The random oracles \(H_{1}\), \(H_{2}\), and the \(\mathtt {Setup}\) algorithm have been correctly simulated by \(\mathcal {B}\), because all of the hash values and \(\{g_{j}\}_{j=1}^N\) are uniformly random in the group \(\mathbb {G}_{1}\). Next, we show that if the simulator does not abort, \(\mathcal {B}\) will correctly simulate the \(\mathtt {Sign}\) algorithm. In fact, setting the public key \(PK_{A}\) and hash queries as above, we have

$$\begin{aligned} \begin{aligned}&\big (\prod \limits ^{m}_{i=1}H_{1}(id,i)^{v_{i,n+i}}\prod \limits ^{n}_{j=1}g^{v_{ij}}_{j}\big )^{\alpha _{A}a}H_{3}(e(H_{2}(\mathbf {v}_{i}),u_{B})^{\alpha _{A}a})\\ =\,&\big (\prod \limits ^{m}_{i=1}(g^{\varsigma _{i}}\varphi (h)^{\tau _{i}})^{v_{i,n+i}}\prod \limits ^{n}_{j=1}(g^{s_{j}}\varphi (h)^{t_{j}})^{v_{ij}}\big )^{\alpha _{A}a}H_{3}(e(\varphi (h)^{\alpha _{A}a},u_{B})^{k_{i}})\\ =\,&\varphi (u_{A})^{\mathbf {v}_{i}\cdot \mathbf {t}}H_{3}(e(\varphi (u_{A}),u_{B})^{k_{i}})\\ \end{aligned} \end{aligned}$$
(1)

for \(i=1,\ldots ,m\). From the construction of \(\mathbf {s}\) in signature queries, we have \(\mathbf {s}\cdot \mathbf {v}_{i}=0\) for any i (i.e., \(\mathbf {s}\in V^{\bot }\)), which follows that the last two formulas in (1) are equal. Thus, the \(\mathtt {Sign}\) algorithm has been correctly simulated by \(\mathcal {B}\).

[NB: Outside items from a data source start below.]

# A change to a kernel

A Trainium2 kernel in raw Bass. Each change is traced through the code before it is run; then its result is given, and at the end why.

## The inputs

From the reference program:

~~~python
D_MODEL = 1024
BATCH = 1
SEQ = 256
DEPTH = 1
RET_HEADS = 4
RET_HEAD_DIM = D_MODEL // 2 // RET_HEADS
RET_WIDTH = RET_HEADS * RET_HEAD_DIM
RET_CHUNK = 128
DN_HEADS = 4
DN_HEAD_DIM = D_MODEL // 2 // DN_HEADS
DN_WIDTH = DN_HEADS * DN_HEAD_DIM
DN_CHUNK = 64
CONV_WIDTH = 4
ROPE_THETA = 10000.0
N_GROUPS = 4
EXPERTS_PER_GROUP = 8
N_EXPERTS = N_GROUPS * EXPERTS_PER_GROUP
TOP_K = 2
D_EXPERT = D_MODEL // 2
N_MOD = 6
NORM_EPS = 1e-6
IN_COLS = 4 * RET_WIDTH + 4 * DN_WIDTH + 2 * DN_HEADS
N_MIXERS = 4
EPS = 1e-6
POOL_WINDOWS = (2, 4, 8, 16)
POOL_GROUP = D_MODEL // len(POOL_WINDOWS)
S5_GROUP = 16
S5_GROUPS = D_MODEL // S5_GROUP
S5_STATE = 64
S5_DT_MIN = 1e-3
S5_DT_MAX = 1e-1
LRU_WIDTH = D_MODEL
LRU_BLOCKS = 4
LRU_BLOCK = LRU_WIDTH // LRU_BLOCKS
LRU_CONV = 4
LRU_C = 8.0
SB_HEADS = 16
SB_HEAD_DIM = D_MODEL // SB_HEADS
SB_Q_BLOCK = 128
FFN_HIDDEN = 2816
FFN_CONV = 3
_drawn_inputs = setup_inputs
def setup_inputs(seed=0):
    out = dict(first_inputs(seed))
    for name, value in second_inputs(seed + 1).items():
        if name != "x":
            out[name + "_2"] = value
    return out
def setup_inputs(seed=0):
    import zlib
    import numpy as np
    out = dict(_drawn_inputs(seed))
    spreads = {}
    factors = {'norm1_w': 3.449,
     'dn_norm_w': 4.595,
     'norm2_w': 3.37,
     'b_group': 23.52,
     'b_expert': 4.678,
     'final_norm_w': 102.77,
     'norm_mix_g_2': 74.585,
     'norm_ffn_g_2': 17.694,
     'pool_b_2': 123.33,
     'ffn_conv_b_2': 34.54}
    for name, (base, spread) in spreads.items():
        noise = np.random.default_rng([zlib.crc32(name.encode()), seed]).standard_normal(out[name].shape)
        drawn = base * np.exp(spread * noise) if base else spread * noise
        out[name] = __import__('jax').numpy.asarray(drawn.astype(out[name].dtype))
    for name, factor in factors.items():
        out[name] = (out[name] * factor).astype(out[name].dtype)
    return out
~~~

Right now, we show the probability that \(\mathcal {B}\) aborts the simulation is negligible. Such abort situation includes the following two aspects:

  • \(\mathcal {B}\) chooses the same identifier id in two different signature queries. This probability is at most \(\frac{q_{s}\cdot q_{s}}{2^{k}}\).

  • \(\mathcal {B}\) chooses an identifier in a signature query while there exists a tuple \((id,\cdot ,\cdot )\) already in the \(H_{1}\) queries. This probability is at most \(\frac{q_{s}\cdot q_{h_{1}}}{2^{k}}\).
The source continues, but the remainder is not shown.